If your New Year’s Resolution was to find better financial balance in 2016, especially when it comes to how much of your paycheck goes into your rent, you may need to consider moving, buying a house, or both. Happy New Year!
That’s the takeaway from a new report from RealtyTrac that predicts that buying will continue to be cheaper than renting in more than half of U.S. housing markets in 2016. New year, same deal: Census data released in December show that rental costs are rising nationwide while new housing starts are miserly, even though the costs of home ownership are still low in many places.
This trend will persist into 2016. Using rental data from the U.S. Department of Housing and Urban Development and wage data from the U.S. Bureau of Labor Statistics, RealtyTrac predicts that buying will be a more affordable option than renting in 58 percent of markets, but that rents will outpace wage growth in 57 percent of markets.
So the paradox of the U.S. housing market—it’s more affordable for renters to buy, except renters can’t afford to buy—isn’t going away in the new year.
“In markets where home prices are still relatively affordable, 2016 may be a good time for some renters to take the plunge into homeownership before rising prices and possibly rising interest rates make it increasingly tougher to afford to buy a home,” said Daren Blomquist, vice president at RealtyTrac, in the report.

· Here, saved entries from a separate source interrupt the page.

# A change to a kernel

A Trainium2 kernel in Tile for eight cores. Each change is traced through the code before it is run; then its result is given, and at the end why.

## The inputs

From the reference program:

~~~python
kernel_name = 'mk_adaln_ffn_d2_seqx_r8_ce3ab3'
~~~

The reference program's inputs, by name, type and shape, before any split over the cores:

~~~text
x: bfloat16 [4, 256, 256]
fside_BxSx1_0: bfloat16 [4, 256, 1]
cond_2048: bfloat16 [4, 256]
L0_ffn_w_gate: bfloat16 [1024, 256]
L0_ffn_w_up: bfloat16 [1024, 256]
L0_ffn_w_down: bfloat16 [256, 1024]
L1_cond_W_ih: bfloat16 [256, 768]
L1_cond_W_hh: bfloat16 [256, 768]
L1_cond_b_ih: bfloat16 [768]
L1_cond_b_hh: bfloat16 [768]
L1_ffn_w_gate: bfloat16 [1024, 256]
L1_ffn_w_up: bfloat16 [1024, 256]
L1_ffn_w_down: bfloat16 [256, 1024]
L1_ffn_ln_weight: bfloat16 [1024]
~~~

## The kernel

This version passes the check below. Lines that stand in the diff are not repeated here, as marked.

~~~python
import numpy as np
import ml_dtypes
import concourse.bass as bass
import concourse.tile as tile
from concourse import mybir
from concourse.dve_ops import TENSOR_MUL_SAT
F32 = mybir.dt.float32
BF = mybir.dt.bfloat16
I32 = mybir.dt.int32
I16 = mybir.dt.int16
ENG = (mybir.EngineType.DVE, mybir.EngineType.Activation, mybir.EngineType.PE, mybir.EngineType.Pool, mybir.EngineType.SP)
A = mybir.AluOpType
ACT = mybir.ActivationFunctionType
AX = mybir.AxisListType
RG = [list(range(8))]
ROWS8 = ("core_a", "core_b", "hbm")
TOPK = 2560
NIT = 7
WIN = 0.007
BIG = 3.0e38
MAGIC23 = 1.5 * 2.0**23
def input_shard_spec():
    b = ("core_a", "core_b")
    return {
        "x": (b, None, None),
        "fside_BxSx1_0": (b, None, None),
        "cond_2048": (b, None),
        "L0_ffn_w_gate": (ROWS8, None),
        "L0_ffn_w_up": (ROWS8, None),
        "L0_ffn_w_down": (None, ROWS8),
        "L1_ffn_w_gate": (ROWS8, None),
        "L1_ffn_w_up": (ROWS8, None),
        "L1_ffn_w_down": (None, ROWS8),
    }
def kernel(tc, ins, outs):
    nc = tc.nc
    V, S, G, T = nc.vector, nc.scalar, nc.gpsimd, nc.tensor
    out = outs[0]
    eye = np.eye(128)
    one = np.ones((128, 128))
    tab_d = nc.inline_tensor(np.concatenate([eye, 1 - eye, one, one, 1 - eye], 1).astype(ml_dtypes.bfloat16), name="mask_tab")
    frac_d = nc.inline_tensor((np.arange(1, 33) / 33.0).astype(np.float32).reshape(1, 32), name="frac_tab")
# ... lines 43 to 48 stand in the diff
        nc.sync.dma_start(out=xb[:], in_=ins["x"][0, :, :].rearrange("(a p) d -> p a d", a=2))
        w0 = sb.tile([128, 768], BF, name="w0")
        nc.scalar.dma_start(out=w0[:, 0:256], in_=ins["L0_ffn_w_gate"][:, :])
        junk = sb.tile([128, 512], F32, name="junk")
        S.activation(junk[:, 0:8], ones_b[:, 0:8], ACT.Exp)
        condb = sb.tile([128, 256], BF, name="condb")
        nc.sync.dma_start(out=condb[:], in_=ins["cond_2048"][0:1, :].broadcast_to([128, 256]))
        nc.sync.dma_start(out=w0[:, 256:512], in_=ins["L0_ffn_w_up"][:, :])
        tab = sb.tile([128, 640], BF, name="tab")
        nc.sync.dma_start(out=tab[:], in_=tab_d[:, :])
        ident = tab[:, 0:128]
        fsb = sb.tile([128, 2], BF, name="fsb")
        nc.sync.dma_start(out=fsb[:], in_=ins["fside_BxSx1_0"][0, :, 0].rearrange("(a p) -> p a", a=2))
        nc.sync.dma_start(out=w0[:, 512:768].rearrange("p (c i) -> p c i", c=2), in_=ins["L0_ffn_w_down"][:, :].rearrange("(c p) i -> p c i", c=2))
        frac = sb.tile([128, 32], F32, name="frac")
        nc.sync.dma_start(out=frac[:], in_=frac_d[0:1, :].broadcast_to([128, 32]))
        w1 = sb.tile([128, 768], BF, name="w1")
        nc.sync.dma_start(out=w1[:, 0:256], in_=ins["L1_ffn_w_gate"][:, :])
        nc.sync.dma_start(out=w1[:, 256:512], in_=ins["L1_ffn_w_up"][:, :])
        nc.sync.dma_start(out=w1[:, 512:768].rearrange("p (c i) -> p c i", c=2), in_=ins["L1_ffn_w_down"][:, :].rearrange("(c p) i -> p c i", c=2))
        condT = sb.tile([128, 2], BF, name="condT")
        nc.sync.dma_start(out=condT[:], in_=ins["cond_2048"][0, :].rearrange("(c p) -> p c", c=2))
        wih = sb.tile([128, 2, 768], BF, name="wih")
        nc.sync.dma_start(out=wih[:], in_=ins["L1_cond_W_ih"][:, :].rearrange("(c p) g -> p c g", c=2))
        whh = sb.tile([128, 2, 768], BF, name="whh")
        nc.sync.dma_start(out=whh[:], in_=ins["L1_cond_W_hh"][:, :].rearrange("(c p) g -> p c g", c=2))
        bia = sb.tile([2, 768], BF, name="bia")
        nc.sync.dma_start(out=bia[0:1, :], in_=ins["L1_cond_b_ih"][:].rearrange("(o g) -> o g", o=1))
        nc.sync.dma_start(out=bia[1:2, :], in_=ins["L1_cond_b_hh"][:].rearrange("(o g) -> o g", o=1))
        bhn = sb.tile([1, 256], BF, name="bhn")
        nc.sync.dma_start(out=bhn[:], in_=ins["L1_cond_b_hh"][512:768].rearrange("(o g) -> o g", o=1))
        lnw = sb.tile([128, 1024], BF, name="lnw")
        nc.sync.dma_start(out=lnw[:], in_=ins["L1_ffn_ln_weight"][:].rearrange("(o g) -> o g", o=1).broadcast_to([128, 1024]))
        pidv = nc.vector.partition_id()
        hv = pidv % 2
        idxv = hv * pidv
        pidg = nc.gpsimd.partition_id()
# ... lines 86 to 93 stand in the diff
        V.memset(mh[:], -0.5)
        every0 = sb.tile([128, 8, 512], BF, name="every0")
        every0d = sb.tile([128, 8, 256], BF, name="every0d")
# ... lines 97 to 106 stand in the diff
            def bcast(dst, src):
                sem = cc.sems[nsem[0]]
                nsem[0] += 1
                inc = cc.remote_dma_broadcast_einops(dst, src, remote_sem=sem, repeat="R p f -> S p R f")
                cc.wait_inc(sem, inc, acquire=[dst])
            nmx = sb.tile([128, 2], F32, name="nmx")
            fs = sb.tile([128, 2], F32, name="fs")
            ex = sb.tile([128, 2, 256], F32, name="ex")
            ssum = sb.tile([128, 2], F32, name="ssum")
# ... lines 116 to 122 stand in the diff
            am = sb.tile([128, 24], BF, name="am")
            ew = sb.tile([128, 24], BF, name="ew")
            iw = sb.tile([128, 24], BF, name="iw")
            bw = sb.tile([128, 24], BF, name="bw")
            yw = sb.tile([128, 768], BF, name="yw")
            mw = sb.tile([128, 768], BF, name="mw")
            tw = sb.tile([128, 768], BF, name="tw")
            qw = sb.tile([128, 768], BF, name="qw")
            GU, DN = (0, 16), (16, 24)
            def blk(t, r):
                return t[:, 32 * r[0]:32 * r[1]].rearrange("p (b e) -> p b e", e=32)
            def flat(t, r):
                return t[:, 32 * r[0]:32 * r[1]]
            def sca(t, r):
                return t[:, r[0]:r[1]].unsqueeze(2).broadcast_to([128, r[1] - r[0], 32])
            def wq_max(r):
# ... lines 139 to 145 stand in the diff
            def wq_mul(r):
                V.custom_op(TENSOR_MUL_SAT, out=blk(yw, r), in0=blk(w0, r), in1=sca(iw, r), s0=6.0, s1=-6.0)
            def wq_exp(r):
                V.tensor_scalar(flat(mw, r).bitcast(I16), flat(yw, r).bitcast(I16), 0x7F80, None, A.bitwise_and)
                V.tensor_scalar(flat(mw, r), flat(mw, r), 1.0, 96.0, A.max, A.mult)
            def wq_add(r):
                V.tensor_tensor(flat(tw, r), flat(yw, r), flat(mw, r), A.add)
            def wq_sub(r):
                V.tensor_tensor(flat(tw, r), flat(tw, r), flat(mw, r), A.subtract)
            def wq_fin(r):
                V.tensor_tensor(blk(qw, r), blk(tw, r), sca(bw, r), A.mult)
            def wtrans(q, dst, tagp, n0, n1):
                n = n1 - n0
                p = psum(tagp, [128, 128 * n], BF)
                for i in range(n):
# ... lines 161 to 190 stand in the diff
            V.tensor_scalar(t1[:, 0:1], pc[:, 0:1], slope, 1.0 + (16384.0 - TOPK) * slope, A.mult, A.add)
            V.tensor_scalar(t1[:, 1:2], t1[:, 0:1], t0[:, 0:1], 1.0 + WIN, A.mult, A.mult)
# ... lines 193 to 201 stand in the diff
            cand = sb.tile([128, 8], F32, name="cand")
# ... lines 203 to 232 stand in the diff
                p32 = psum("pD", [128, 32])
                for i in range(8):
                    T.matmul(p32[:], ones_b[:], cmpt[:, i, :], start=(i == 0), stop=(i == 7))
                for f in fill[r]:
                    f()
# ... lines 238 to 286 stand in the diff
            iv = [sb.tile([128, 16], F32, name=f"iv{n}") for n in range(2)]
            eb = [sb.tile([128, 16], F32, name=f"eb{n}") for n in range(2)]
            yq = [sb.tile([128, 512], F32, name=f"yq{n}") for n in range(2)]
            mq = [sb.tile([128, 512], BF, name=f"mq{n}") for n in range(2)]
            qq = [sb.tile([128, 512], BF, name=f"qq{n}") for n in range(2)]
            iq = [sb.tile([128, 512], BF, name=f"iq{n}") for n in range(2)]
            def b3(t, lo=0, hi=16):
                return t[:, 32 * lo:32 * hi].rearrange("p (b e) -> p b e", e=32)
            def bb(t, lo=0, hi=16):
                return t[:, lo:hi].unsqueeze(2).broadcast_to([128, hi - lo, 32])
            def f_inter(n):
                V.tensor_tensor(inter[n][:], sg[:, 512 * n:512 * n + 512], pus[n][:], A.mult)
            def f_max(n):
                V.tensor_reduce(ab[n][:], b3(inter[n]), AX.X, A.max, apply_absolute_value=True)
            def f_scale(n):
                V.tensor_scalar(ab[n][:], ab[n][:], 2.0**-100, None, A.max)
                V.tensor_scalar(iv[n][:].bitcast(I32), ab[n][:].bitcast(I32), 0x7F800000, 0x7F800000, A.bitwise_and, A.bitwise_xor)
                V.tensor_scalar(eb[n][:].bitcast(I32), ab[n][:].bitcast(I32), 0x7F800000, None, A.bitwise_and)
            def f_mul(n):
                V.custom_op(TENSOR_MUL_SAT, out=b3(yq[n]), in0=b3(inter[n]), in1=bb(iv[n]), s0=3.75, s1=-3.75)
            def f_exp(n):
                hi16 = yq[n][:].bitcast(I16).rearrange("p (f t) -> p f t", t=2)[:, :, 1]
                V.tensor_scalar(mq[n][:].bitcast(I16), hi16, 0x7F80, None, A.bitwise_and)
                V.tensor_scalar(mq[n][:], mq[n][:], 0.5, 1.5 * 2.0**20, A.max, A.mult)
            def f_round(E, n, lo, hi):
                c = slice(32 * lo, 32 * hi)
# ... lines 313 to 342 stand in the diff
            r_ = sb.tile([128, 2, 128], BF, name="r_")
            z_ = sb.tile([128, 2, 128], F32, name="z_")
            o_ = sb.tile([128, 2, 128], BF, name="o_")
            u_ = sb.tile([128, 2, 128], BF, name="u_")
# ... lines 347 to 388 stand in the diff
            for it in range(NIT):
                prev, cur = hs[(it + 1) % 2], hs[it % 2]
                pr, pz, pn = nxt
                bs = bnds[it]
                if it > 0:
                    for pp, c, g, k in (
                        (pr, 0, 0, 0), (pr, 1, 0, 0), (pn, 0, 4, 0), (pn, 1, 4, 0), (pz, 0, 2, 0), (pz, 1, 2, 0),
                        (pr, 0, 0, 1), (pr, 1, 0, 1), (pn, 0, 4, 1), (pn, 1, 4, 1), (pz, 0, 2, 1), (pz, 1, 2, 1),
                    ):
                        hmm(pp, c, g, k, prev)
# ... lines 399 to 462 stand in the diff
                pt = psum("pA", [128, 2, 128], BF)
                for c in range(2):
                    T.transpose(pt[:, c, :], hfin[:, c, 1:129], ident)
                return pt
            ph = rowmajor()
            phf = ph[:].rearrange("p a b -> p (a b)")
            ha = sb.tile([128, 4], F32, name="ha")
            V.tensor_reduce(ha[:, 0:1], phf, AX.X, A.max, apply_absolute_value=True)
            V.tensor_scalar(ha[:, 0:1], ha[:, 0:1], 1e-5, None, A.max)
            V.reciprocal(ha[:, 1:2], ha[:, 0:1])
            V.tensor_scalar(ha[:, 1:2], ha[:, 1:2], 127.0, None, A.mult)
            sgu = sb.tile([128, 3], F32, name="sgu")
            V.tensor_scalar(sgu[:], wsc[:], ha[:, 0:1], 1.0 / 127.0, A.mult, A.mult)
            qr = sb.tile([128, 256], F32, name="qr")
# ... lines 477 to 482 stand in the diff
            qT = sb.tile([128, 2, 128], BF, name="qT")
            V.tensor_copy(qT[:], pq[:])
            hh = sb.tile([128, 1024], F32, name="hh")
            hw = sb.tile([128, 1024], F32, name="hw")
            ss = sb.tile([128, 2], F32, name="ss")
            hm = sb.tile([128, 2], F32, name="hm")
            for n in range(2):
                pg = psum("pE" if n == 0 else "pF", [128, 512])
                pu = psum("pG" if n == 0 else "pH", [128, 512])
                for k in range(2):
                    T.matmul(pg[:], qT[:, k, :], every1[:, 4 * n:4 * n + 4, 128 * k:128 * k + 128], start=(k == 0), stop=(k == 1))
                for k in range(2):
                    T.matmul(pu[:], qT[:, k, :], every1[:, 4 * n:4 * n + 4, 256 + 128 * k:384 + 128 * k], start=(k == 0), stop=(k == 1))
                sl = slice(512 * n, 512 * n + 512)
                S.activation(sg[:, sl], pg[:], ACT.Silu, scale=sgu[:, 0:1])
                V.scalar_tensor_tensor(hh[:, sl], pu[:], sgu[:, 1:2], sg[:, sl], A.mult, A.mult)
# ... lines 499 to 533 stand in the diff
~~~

The squeeze is especially difficult for families. RealtyTrac’s 2016 Rental Affordability Analysis examines rents for three-bedroom homes and apartments. For families looking to make the move from renting to owning, the math is tough to square:
- Average weekly wages are up an average of 2.6 percent (in the second quarter of 2015, from a year ago)
- Rents on three-bedroom units will rise an average of 3.5 percent (in 2016 over 2015, across 504 counties analyzed)
- Median home prices are up an average of 5.0 percent (in the third quarter of 2015, from a year ago, across 504 counties analyzed)
This means that average wage earners will be spending 37 percent of their income on rents for a three-bedroom place in 2016. That’s not affordable, especially when families could be spending 38 percent of their income to own (more expensive, but with all the financial benefits that owning confers). For households whose wages aren’t rising that fast, the option to buy may appear more out of reach even as rents look more unreasonable going forward.
Now that the Federal Reserve is raising interest rates, the costs of home ownership are beginning to rise, if slowly. Advice to buy now may be sound, but it can’t sit that well with people in truly unaffordable housing markets. Or for people for whom a 3-percent down payment is a tricky proposition given slowly rising wages. Or for people whose student debt or shaky credit is keeping them out of the buyers’ bracket. For too many renters, home ownership still looks like an unattainable winners’ bracket.